All of these figures have spoken in favour further developing France's nuclear energy sector.

This would partly explain why Macron decided to announce the launch of a massive nuclear power plant programme with just three months to go until the election.

"For the current government and for the right, the climate emergency is not about reducing consumption but a question of energy. The objective is to find ways of consuming more but with cleaner technology," said Wagener. 

Left-wing opponents to Macron, none of whom are polling above 11 percent, have been more detailed in their proposals to tackle climate change. 

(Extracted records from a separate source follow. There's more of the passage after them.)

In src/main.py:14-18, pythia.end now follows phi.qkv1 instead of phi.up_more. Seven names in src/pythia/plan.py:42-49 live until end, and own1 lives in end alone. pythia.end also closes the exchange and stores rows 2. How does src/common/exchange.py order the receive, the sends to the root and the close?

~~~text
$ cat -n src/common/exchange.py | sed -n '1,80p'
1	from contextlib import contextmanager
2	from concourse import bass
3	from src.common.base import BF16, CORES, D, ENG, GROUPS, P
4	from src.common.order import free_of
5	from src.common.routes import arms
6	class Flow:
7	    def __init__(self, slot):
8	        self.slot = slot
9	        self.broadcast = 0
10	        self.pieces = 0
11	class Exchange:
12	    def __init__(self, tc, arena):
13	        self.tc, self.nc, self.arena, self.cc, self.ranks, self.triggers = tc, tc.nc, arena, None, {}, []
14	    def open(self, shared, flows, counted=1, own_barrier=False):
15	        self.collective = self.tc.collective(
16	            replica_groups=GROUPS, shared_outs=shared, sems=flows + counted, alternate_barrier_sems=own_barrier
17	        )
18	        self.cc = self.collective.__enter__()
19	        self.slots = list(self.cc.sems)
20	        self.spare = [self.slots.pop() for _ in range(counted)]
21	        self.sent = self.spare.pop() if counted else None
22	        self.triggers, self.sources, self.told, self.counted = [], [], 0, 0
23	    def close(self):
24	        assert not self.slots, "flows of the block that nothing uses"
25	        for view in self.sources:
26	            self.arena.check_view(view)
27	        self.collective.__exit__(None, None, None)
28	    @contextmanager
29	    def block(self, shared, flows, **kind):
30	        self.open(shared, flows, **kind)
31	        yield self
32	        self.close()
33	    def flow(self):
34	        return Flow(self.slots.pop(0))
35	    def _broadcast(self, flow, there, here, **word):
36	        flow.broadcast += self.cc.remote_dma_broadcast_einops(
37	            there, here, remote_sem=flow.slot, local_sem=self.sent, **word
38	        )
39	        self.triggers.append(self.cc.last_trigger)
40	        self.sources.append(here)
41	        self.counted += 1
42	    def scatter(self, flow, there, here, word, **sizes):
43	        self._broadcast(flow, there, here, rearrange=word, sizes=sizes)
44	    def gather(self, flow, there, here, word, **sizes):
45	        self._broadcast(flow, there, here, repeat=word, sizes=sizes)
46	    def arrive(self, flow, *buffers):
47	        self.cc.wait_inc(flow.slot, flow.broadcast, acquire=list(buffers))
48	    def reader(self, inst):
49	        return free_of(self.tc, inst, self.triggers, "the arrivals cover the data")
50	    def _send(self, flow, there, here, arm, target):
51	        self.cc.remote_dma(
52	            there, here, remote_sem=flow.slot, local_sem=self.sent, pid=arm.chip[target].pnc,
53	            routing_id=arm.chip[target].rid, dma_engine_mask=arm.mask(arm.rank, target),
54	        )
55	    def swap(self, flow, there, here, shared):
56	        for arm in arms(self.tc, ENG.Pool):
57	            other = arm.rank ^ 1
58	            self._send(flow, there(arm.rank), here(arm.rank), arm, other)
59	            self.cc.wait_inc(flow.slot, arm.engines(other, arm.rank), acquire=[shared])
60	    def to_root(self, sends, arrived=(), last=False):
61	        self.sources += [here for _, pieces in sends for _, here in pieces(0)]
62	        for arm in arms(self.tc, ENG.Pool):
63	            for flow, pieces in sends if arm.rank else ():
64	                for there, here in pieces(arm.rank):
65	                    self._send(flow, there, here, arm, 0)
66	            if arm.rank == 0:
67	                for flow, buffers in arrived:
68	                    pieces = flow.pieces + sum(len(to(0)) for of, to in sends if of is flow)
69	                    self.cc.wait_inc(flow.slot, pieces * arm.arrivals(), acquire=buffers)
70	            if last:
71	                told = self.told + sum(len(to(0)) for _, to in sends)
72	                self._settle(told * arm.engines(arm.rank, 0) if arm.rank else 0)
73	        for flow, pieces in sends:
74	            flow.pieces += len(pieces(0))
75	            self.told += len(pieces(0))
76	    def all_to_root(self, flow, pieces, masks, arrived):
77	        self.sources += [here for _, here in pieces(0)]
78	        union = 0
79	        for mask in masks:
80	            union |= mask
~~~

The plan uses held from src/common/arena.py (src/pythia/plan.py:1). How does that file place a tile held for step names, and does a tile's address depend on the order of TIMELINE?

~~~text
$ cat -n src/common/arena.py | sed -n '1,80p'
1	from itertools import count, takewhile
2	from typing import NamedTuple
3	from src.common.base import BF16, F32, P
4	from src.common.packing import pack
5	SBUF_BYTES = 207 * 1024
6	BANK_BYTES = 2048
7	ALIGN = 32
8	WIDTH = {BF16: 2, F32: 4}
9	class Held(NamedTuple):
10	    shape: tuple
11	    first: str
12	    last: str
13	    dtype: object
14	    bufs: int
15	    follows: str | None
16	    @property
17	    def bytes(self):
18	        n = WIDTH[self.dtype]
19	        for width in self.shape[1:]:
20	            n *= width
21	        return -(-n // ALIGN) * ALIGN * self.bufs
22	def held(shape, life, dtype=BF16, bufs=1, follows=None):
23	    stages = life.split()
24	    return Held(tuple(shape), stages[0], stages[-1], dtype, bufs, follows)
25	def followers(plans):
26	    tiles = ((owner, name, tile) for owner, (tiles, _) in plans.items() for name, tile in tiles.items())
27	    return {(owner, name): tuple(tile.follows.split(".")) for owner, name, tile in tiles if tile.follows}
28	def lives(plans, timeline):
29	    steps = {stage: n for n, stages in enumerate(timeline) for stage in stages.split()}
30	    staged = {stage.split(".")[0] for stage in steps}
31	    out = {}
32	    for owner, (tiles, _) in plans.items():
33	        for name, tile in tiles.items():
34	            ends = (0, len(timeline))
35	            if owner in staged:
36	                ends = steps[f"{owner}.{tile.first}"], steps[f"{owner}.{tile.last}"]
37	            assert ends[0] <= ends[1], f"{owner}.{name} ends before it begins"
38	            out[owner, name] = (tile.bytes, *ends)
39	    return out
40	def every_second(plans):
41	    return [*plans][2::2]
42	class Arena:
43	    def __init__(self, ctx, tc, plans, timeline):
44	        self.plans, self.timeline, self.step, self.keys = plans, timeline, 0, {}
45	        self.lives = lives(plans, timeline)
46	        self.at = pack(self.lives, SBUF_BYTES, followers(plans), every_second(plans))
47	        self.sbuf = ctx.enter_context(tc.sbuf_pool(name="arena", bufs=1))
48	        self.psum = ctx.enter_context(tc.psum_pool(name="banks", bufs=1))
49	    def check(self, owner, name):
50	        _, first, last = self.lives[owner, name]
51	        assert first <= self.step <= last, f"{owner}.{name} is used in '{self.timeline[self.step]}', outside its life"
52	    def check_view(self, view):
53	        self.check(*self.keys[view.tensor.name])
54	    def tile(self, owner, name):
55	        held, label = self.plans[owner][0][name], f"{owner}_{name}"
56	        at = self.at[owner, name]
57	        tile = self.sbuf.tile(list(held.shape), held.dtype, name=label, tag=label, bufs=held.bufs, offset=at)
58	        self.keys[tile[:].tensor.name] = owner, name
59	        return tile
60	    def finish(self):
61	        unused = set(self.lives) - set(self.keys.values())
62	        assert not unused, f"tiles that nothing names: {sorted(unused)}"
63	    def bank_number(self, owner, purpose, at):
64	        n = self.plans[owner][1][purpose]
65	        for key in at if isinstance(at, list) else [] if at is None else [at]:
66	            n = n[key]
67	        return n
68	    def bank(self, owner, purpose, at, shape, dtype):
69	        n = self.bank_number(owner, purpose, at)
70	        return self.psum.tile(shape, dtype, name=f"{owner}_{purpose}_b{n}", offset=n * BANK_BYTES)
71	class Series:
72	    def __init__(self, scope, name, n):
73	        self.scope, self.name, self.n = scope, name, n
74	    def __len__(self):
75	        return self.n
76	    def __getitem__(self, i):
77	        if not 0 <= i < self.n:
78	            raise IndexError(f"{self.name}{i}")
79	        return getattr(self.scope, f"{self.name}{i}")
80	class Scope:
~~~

The most detailed environmental policies from any candidate in the race unsurprisingly come from Green party candidate Yannick Jadot. 

He wants to inscribe climate protection into the constitution; ban battery farming; impose a wealth tax whereby the super-rich would have to pay a certain amount based on their carbon footprint; further develop renewable energy sources to provide 100 percent of France's electricity supply; phase out nuclear energy and ban hunting on the weekends and school holidays. 

The Greens made significant gains during the 2020 municipal elections taking control of city councils in Lyon, Strasbourg, Bordeaux and elsewhere, but it looks doubtful whether they can repeat that success in the presidential elections.

"The difficulty is to show people the importance of the climate as a central issue. The second thing is to show that you can master other subjects too," said Sénéchal, who think Jadot could struggle in the presidential race. 

Other left-wing figures running for the presidency, Jean-Luc Mélenchon (of the far-left France Insoumise) and Anne Hidalgo (centre-left Parti Socialiste), have broadly similar policy proposals on climate but have spent years cultivating and developing policies in other areas too. Neither of them support restrictions on hunting.